Regulatory and Compliance Risks: The company operates in a highly regulated environment, and any changes in regulations or failure to comply could result in financial penalties or operational disruptions.
Seasonal Demand Variability: The consumer business is subject to seasonal demand fluctuations, which could lead to revenue volatility and inventory management challenges.
Capital Expenditures: Significant capital investments are required for the BiCS8 transition and other initiatives. Any inefficiencies or delays in these investments could impact financial performance and strategic objectives.
Demand for NAND products: Demand for NAND products is expected to outpace supply through the end of calendar year 2026 and beyond.
BiCS8 Technology: BiCS8 technology is expected to account for the majority of bit production exiting fiscal year 2026, enabling growth in the data center business and strengthening positioning in edge and consumer markets.
Data Center Business: Revenue is expected to grow with ongoing hyperscaler qualifications and strategic engagements with five major hyperscale customers.
Edge Market: PC unit shipments are expected to grow low single digits, with mid-single-digit growth in capacity per device in calendar years 2025 and 2026. Average smartphone capacity per device is expected to grow high single digits in the same period.
Consumer Market: Strong seasonal demand is anticipated during the holiday period, supported by refreshed consumer portfolio and gaming partnerships.
Revenue Guidance for Q2 FY2026: Revenue is expected to be between $2,550 million and $2,650 million, driven by double-digit price increases and mid-single-digit bit growth.
Non-GAAP Gross Margin Guidance for Q2 FY2026: Non-GAAP gross margin is forecasted to be between 41% and 43%, supported by higher pricing and cost tailwinds.
Non-GAAP Operating Expenses for Q2 FY2026: Expected to range between $450 million and $475 million, driven by data center business expansion and HBF innovation.
Non-GAAP EPS for Q2 FY2026: Forecasted to be between $3 and $3.40.
Fiscal 2026 CapEx Plans: Plans remain unchanged, with a focus on growing supply in line with market demand, assuming bit demand CAGR in the mid- to high teens.
Capital Allocation Priorities: The company has achieved a net cash position through strong cash generation.
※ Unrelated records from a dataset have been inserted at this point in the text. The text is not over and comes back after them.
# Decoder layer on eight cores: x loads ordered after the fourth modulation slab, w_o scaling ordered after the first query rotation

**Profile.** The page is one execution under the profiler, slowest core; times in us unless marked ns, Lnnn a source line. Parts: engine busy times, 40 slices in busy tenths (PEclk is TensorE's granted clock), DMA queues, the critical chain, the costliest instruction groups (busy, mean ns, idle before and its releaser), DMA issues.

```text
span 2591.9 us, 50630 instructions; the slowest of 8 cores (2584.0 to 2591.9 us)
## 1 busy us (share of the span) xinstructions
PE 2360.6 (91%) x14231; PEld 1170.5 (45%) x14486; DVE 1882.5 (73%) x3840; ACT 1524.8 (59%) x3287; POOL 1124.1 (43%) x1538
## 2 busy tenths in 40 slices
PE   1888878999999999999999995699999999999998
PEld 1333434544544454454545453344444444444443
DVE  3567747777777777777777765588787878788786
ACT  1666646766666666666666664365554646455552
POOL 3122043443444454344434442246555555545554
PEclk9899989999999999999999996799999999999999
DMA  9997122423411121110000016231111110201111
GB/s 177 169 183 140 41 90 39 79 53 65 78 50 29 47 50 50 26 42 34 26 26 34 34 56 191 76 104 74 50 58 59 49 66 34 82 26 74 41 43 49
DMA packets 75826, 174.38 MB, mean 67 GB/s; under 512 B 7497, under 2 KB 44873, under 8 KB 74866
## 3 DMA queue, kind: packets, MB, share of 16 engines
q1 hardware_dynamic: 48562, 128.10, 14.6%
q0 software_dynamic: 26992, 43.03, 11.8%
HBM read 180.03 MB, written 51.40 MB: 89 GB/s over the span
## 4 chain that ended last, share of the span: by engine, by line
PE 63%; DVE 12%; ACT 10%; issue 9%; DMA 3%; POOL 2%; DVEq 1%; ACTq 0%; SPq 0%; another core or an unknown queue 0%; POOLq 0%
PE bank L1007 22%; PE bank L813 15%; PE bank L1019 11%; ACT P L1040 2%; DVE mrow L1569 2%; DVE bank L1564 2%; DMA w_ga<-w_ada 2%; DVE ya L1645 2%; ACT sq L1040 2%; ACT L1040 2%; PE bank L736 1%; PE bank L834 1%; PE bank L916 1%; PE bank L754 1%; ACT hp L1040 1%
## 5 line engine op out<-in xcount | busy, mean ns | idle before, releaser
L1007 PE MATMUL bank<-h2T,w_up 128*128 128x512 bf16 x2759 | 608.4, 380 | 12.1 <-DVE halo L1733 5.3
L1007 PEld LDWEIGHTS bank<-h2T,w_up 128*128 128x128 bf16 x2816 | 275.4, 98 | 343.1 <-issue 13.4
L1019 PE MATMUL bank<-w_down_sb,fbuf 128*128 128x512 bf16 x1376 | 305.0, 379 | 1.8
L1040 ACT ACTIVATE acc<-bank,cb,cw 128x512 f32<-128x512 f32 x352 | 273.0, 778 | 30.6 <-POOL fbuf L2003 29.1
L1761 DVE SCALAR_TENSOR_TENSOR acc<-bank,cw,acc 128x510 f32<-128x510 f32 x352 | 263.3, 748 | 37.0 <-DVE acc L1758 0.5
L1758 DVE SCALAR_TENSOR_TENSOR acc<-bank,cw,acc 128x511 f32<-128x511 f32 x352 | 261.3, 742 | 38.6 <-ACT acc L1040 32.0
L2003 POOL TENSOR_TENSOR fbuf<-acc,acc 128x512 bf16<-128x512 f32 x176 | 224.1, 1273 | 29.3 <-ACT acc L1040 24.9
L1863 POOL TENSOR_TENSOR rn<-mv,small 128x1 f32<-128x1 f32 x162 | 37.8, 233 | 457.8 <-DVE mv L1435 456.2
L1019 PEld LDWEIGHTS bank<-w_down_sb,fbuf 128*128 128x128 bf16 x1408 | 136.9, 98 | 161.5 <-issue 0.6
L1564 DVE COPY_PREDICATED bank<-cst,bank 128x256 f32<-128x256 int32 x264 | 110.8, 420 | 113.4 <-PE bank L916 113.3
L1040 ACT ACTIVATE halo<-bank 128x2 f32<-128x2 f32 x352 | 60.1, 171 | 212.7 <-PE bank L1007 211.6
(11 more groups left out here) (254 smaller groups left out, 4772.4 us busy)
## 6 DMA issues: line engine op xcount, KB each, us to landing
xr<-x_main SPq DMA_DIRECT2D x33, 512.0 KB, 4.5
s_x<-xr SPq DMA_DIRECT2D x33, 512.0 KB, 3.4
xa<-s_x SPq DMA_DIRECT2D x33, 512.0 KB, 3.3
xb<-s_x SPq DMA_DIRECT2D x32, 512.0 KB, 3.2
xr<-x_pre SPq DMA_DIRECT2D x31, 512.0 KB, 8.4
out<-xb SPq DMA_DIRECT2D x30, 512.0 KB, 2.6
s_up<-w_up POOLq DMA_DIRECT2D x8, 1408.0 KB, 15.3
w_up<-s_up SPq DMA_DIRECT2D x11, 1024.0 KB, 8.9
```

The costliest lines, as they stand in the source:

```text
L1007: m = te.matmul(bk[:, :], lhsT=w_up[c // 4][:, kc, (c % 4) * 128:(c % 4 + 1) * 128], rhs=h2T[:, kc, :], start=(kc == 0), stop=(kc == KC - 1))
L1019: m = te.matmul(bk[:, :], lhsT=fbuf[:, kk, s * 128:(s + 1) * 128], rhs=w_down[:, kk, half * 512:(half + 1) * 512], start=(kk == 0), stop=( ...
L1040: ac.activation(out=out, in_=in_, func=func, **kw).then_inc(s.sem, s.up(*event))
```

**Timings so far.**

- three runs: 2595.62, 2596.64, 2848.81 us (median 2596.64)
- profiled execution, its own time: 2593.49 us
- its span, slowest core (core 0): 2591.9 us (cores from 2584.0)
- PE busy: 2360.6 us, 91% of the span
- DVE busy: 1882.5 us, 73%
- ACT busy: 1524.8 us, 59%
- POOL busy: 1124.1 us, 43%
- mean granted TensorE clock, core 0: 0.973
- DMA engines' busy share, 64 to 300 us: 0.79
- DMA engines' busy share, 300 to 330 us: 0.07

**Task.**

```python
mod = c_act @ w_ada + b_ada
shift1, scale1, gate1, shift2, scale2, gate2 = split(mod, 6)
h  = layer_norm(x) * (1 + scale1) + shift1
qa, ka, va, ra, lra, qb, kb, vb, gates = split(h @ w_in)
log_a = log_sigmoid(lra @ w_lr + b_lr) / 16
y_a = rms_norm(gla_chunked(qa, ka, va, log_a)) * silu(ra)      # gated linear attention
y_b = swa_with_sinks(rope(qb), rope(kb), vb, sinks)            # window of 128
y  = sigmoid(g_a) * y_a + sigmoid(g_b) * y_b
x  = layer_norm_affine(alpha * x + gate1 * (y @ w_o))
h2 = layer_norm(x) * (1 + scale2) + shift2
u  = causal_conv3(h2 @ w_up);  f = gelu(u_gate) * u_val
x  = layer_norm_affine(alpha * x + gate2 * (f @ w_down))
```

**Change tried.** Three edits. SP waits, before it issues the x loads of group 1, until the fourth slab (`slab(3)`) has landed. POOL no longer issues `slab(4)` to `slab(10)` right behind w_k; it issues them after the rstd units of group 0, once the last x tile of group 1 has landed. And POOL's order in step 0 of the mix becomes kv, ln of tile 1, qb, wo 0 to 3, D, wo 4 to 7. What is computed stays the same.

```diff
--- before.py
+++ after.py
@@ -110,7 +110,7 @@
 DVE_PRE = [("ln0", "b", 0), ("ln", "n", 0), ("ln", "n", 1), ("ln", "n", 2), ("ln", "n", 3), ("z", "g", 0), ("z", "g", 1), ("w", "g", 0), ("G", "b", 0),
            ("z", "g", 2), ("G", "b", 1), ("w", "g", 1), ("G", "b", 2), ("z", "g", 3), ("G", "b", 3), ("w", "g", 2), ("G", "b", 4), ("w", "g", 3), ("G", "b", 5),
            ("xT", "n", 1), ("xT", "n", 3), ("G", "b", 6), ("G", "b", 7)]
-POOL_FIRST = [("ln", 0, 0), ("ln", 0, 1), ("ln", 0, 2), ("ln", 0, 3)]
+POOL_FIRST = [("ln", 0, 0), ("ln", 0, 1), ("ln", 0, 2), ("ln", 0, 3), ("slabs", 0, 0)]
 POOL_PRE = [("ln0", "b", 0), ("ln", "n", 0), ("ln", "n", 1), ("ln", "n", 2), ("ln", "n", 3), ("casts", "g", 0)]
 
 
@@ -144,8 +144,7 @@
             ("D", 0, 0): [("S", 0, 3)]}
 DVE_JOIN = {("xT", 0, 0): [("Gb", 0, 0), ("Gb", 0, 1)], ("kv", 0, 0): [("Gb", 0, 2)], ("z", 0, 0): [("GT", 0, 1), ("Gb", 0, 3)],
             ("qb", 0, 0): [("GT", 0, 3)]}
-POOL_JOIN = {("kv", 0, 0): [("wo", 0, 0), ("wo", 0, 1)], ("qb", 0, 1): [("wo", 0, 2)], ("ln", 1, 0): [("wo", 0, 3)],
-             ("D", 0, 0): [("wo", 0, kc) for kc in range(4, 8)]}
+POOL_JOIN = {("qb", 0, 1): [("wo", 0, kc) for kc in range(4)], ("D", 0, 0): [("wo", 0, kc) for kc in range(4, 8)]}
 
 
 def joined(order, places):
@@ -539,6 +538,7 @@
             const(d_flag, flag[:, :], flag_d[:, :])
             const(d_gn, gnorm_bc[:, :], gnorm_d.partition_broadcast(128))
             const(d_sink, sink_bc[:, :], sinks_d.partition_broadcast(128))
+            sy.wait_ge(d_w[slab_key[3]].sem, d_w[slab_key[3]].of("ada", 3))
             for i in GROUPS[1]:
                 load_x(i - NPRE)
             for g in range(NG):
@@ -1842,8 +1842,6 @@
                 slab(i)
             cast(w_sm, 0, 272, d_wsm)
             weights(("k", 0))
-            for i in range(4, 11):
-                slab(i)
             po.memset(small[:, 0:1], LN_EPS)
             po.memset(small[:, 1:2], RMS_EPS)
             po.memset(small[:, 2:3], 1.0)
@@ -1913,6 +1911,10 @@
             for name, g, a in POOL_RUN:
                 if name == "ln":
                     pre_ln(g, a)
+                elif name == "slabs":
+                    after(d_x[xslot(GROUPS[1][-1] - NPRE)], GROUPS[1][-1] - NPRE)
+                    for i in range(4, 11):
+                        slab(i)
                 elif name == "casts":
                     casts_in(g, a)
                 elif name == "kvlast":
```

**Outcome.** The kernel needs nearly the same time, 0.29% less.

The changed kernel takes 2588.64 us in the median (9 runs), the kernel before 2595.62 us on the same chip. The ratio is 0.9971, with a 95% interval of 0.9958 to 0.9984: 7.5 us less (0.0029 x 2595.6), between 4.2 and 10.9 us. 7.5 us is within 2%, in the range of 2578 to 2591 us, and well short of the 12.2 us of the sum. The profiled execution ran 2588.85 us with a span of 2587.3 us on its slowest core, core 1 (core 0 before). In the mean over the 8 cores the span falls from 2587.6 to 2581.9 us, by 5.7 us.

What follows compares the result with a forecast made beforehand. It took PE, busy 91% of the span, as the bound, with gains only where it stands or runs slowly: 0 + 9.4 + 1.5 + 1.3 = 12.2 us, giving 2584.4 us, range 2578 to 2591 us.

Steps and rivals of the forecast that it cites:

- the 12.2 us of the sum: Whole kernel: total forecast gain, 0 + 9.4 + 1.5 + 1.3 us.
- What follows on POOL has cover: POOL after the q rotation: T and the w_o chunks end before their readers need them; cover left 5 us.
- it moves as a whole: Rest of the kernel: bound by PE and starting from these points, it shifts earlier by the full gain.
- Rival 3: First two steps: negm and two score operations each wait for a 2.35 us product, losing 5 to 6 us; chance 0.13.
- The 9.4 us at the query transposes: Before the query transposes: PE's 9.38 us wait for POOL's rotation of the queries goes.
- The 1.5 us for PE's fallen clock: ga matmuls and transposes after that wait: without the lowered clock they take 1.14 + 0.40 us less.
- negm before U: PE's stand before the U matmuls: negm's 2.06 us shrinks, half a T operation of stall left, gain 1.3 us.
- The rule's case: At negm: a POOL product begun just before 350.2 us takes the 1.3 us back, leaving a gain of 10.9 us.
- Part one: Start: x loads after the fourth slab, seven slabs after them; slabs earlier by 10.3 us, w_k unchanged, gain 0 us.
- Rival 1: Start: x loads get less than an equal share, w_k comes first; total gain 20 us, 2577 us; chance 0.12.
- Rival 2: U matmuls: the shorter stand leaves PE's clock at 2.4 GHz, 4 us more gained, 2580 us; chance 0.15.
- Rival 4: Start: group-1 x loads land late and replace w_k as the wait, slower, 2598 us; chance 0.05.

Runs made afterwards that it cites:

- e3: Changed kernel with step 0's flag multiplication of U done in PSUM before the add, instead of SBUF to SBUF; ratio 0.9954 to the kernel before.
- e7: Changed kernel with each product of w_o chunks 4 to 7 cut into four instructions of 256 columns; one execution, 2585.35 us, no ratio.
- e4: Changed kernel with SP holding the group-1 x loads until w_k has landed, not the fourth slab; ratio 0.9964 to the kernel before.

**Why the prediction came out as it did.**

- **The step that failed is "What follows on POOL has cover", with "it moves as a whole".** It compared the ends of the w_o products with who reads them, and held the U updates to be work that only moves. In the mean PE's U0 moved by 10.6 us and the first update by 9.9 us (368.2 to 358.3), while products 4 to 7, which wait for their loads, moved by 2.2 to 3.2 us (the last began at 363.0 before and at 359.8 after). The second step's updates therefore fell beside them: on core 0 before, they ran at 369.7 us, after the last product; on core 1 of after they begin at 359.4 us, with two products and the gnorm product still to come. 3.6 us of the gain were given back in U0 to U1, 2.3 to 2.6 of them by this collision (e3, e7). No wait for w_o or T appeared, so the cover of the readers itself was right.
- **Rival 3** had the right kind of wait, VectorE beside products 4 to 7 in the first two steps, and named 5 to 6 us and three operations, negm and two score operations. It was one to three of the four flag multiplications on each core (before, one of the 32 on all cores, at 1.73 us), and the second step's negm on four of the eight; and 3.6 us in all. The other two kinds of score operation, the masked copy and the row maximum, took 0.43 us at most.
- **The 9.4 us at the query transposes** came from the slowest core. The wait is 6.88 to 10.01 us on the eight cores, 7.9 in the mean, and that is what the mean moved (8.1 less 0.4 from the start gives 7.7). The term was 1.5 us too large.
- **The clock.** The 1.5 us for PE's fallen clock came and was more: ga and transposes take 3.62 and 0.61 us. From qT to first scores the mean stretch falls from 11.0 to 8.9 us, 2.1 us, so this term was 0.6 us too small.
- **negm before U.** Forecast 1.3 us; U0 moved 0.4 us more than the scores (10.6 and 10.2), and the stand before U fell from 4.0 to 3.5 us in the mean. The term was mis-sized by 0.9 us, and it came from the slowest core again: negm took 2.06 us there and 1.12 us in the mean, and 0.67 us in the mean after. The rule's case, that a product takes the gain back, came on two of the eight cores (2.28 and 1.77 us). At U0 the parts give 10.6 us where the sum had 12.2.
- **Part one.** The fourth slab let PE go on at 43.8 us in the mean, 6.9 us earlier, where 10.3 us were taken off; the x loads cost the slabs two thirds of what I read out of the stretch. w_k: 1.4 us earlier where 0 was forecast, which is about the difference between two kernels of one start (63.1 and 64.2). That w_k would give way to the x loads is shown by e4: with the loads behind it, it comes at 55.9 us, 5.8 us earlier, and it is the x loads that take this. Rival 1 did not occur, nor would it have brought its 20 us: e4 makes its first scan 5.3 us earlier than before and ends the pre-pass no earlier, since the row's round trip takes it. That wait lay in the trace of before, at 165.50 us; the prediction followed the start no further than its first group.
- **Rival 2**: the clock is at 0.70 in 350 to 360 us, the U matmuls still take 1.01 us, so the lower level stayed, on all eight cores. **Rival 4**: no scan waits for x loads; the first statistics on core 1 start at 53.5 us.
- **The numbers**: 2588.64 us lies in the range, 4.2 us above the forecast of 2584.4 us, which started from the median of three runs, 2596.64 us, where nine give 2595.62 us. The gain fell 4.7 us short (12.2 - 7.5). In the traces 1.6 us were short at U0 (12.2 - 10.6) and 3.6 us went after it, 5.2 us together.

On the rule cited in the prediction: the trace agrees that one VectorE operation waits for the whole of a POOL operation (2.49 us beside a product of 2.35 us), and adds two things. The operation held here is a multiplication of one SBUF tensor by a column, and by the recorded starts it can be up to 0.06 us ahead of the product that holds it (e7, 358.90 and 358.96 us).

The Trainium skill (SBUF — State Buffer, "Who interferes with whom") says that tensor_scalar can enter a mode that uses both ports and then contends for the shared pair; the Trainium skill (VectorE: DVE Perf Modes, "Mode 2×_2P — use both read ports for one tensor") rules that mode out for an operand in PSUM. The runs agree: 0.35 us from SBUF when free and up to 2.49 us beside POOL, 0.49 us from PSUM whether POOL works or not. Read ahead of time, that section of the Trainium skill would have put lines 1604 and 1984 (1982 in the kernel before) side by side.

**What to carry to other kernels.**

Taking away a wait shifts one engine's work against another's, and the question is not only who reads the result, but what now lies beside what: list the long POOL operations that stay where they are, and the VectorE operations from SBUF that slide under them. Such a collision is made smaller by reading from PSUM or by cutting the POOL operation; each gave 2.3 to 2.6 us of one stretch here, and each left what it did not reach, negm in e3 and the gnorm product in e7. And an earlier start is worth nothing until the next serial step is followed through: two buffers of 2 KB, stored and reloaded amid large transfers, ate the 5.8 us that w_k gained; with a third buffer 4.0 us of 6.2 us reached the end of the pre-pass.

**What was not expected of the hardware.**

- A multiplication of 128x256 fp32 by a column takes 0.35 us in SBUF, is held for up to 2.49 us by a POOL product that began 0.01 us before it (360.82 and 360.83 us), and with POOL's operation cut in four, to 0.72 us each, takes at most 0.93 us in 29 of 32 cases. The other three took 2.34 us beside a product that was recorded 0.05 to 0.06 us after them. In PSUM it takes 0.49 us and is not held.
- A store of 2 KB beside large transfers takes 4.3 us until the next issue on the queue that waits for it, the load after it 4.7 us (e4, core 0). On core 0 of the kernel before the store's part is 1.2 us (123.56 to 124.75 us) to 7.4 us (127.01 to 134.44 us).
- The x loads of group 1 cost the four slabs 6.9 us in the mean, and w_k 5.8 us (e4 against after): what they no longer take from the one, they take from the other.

Going forward, the capital allocation strategy remains unchanged, focusing on investing in the business and returning cash to shareholders.
Free Cash Flow: The company generated $448 million in adjusted free cash flow during the quarter, representing a 19.4% free cash flow margin. This includes cash from operations and other activities.
The earnings call reveals optimistic guidance with strong growth expectations in enterprise SSDs and data centers, driven by AI demand and BiCS8 technology. Despite caution on seasonality, gross margins are improving due to pricing and cost reductions. Management's strategic customer engagements for long-term agreements and potential market share gains in data centers also signal positive sentiment. However, some details remain vague, slightly tempering enthusiasm. Overall, the positive outlook on growth and strategic initiatives outweighs uncertainties, suggesting a positive stock price movement.